[Data in this exercise Boundary: Start]

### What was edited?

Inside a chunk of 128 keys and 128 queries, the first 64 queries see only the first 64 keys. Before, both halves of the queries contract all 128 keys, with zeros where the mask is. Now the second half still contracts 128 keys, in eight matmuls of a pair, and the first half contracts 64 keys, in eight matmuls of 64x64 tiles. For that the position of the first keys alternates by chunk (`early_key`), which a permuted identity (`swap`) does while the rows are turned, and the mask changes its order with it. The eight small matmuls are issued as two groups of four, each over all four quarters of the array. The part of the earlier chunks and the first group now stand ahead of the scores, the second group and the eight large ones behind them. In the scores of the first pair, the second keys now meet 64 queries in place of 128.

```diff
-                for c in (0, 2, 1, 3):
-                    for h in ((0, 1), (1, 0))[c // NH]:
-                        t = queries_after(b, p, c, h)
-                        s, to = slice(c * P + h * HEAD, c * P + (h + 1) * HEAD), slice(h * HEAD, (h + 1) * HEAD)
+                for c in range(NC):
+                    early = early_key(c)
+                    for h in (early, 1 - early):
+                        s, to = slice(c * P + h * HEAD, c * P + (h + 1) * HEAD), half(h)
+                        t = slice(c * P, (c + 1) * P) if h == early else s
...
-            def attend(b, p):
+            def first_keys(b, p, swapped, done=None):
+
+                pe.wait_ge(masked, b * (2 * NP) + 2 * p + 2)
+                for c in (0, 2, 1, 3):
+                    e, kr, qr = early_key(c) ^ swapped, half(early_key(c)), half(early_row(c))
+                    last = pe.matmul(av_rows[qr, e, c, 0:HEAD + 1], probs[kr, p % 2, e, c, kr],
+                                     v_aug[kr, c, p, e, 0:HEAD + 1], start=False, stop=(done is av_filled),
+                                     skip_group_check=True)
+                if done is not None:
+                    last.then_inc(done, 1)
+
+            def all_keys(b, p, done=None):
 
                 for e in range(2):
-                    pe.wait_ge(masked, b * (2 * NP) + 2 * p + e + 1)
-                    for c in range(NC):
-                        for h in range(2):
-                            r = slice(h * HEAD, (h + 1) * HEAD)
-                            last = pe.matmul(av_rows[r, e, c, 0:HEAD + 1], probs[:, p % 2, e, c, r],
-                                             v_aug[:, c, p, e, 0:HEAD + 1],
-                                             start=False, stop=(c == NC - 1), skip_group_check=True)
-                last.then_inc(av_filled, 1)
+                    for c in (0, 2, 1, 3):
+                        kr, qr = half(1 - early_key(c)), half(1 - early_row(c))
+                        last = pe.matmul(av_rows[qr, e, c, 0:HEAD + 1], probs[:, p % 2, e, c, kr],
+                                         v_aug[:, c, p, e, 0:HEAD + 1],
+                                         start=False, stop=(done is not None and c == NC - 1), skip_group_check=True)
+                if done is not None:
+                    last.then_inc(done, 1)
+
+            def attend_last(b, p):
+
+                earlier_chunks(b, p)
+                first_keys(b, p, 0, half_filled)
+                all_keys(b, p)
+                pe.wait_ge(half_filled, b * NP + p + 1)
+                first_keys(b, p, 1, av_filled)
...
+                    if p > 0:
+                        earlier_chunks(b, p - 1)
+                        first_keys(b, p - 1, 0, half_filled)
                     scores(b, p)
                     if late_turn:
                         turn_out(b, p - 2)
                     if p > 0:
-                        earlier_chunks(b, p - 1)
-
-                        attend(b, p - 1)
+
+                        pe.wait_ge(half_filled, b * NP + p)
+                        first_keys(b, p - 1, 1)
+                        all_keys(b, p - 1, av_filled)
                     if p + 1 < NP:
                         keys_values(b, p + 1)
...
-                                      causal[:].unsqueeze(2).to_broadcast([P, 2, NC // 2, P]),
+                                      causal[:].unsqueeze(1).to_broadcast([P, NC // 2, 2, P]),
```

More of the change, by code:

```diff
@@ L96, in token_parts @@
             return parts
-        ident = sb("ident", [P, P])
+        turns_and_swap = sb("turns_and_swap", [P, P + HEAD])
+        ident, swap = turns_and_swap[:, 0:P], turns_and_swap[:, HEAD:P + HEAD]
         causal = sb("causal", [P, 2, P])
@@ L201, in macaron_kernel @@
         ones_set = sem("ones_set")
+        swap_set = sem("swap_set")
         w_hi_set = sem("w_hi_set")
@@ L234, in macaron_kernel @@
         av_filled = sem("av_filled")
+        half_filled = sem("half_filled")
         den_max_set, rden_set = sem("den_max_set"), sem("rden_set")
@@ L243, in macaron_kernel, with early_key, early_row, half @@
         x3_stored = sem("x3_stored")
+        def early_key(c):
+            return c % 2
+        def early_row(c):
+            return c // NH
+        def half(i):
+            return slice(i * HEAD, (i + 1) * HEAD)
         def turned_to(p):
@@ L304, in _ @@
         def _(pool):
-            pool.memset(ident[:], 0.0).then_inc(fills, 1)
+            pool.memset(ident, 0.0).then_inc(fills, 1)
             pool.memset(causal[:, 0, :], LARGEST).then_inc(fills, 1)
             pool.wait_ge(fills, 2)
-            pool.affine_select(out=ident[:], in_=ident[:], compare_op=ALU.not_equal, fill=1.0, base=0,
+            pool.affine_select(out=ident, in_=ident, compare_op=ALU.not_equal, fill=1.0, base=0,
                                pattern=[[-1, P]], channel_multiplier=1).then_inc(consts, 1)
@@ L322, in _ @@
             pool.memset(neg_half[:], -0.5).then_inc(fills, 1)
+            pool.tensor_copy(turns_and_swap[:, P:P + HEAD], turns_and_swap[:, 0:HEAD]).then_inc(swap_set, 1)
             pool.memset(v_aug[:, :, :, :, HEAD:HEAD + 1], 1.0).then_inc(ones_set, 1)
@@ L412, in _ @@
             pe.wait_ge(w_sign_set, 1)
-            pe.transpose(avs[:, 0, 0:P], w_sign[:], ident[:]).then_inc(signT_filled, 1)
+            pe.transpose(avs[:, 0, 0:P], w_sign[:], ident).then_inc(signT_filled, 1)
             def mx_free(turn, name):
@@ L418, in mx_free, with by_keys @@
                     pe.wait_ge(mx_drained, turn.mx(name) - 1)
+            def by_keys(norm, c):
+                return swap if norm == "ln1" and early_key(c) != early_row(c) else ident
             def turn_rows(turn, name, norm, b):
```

[Data in this exercise Boundary: End]

Task instructions:
What lines of the listing above hold "memset"? Copy all of them.

Answer box:
-            pool.memset(ident[:], 0.0).then_inc(fills, 1)
+            pool.memset(ident, 0.0).then_inc(fills, 1)
             pool.memset(causal[:, 0, :], LARGEST).then_inc(fills, 1)
             pool.memset(neg_half[:], -0.5).then_inc(fills, 1)
             pool.memset(v_aug[:, :, :, :, HEAD:HEAD + 1], 1.0).then_inc(ones_set, 1)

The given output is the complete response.